> TASK REQUIREMENTS:
Among the entries below, only the lines starting at the one with "- Eight boundaries (starts" and ending at the one with "- The stores and reloads of y were", both included, are to be printed exactly.

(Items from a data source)
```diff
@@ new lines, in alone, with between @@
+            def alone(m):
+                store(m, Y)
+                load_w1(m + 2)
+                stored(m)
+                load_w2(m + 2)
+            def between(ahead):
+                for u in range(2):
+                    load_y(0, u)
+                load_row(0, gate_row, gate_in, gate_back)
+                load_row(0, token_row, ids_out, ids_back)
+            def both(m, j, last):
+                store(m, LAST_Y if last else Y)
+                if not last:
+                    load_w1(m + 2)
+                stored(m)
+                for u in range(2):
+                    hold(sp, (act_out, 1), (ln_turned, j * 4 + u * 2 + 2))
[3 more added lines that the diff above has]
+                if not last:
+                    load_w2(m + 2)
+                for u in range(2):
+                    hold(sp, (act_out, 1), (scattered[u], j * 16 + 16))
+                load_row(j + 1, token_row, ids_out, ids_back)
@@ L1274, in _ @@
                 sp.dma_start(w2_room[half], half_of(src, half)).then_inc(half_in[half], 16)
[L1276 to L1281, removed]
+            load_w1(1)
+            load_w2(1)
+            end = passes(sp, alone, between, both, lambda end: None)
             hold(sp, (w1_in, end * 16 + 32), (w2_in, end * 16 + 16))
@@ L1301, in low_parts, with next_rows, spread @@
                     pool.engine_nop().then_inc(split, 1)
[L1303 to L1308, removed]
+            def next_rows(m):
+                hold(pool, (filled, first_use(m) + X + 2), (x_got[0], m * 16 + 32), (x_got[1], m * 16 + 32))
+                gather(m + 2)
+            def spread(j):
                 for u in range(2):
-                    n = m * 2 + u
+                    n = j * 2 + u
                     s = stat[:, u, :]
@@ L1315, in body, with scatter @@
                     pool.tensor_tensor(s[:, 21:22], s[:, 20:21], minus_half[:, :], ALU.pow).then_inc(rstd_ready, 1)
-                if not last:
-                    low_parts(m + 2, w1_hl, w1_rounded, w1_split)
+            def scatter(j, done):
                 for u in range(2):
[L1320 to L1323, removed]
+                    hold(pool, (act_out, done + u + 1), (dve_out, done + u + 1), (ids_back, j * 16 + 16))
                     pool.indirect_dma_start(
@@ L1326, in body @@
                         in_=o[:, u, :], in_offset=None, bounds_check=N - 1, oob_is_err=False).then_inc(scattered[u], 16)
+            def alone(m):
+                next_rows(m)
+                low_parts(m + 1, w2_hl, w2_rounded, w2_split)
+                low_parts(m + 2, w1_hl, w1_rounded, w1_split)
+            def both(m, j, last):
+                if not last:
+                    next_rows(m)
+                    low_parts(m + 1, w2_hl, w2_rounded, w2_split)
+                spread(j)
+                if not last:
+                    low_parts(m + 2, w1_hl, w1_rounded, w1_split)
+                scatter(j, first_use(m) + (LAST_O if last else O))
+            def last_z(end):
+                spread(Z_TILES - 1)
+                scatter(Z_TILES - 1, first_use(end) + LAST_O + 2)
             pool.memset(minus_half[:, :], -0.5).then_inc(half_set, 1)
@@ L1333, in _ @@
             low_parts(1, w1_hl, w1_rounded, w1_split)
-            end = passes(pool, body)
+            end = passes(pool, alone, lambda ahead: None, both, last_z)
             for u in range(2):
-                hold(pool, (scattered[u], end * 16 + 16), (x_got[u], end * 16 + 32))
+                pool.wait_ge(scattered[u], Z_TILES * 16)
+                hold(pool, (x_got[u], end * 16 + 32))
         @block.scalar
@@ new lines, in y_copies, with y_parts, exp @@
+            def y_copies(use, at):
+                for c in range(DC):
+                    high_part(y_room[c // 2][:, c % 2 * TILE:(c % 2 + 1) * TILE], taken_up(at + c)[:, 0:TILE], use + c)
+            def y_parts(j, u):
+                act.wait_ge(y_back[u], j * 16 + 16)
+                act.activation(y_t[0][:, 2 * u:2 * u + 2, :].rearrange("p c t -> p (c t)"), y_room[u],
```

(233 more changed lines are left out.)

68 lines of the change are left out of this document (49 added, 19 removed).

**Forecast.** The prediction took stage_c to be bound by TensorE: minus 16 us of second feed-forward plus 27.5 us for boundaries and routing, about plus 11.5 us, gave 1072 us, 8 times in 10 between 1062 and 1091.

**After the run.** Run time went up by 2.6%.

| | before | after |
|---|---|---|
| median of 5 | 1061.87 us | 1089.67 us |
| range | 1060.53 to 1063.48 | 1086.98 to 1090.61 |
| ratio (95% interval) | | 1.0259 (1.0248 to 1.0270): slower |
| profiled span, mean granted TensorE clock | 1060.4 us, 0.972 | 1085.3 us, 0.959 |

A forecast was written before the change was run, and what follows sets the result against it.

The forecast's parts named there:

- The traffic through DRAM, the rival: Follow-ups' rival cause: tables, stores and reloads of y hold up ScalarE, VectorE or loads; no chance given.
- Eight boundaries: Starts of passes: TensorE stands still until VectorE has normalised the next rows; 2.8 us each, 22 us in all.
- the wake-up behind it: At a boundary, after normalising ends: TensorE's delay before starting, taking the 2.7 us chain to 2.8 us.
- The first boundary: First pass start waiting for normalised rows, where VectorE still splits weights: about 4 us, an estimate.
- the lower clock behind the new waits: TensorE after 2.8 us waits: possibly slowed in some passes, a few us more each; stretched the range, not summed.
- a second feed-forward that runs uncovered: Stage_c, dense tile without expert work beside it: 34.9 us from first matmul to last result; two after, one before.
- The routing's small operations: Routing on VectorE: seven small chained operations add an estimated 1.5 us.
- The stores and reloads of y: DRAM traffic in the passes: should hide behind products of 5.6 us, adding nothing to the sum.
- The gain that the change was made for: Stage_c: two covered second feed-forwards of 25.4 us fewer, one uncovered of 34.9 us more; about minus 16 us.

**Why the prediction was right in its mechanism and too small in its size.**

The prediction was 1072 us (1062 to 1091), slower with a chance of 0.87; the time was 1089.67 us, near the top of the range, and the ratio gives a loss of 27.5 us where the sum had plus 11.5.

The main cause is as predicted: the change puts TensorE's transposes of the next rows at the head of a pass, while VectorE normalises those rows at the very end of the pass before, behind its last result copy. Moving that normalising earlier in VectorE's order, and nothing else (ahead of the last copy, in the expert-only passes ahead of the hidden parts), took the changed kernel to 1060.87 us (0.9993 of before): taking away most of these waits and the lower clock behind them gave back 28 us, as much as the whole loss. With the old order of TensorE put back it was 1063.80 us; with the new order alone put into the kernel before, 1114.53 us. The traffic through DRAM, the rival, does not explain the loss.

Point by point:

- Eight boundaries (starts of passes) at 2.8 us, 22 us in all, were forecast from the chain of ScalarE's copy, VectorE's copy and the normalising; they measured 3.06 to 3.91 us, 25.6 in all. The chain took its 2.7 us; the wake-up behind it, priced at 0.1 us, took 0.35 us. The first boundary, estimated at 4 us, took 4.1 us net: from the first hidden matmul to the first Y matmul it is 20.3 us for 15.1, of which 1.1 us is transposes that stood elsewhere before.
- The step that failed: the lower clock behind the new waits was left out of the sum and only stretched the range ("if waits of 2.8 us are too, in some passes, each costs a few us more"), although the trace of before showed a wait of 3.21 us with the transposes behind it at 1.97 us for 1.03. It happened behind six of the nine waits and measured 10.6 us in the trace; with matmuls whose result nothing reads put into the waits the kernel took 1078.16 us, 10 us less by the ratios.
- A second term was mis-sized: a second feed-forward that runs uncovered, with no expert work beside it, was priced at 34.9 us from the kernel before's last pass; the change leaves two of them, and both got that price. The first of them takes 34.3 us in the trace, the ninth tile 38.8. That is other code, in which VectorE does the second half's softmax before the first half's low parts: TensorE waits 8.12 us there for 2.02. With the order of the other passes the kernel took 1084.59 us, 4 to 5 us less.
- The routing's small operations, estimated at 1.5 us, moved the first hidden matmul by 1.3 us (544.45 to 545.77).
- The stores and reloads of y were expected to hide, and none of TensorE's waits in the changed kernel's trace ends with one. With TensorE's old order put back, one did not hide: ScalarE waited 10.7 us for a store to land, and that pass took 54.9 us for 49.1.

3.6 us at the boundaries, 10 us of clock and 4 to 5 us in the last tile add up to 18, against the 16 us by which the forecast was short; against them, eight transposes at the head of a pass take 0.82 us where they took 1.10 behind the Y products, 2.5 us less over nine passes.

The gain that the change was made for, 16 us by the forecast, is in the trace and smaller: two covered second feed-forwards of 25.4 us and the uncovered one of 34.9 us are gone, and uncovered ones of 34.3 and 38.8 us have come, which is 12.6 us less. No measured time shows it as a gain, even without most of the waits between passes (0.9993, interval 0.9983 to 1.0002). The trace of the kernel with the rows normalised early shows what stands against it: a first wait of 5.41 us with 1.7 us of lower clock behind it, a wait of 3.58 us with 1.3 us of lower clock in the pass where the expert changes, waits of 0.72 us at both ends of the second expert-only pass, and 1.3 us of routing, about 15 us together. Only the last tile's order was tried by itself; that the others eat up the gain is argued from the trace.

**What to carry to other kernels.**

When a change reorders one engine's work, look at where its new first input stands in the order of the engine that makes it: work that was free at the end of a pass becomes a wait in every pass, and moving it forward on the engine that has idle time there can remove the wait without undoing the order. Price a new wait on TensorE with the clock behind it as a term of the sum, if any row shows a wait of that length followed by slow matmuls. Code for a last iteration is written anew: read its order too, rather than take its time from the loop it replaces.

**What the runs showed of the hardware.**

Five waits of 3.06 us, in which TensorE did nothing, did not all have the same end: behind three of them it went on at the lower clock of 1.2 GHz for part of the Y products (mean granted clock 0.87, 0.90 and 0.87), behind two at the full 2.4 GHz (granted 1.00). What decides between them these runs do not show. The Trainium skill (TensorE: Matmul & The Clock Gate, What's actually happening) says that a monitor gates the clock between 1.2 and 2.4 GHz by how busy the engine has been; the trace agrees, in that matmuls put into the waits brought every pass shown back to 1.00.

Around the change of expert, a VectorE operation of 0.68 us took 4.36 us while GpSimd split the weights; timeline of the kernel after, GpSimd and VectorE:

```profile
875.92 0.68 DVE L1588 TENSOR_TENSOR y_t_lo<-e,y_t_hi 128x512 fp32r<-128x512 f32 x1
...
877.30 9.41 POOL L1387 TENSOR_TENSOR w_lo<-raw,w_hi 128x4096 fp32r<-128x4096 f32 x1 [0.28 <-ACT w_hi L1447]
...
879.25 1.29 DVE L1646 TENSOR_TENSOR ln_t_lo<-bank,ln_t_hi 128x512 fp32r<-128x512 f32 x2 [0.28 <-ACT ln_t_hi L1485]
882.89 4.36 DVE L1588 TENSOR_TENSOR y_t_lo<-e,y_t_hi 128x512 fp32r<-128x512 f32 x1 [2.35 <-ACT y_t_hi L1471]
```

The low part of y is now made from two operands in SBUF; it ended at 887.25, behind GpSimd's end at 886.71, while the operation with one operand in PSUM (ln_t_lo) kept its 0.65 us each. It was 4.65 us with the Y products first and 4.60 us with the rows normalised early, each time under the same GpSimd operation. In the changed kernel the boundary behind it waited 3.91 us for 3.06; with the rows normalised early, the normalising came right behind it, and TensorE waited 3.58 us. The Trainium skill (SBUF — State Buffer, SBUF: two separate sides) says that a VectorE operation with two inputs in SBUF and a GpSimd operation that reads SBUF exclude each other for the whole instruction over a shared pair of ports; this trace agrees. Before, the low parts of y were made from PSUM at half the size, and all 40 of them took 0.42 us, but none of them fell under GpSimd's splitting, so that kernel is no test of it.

> OUTPUT OF THE EXERCISE:
- Eight boundaries (starts of passes) at 2.8 us, 22 us in all, were forecast from the chain of ScalarE's copy, VectorE's copy and the normalising; they measured 3.06 to 3.91 us, 25.6 in all. The chain took its 2.7 us; the wake-up behind it, priced at 0.1 us, took 0.35 us. The first boundary, estimated at 4 us, took 4.1 us net: from the first hidden matmul to the first Y matmul it is 20.3 us for 15.1, of which 1.1 us is transposes that stood elsewhere before.
- The step that failed: the lower clock behind the new waits was left out of the sum and only stretched the range ("if waits of 2.8 us are too, in some passes, each costs a few us more"), although the trace of before showed a wait of 3.21 us with the transposes behind it at 1.97 us for 1.03. It happened behind six of the nine waits and measured 10.6 us in the trace; with matmuls whose result nothing reads put into the waits the kernel took 1078.16 us, 10 us less by the ratios.
- A second term was mis-sized: a second feed-forward that runs uncovered, with no expert work beside it, was priced at 34.9 us from the kernel before's last pass; the change leaves two of them, and both got that price. The first of them takes 34.3 us in the trace, the ninth tile 38.8. That is other code, in which VectorE does the second half's softmax before the first half's low parts: TensorE waits 8.12 us there for 2.02. With the order of the other passes the kernel took 1084.59 us, 4 to 5 us less.
- The routing's small operations, estimated at 1.5 us, moved the first hidden matmul by 1.3 us (544.45 to 545.77).
- The stores and reloads of y were expected to hide, and none of TensorE's waits in the changed kernel's trace ends with one. With TensorE's old order put back, one did not hide: ScalarE waited 10.7 us for a store to land, and that pass took 54.9 us for 49.1.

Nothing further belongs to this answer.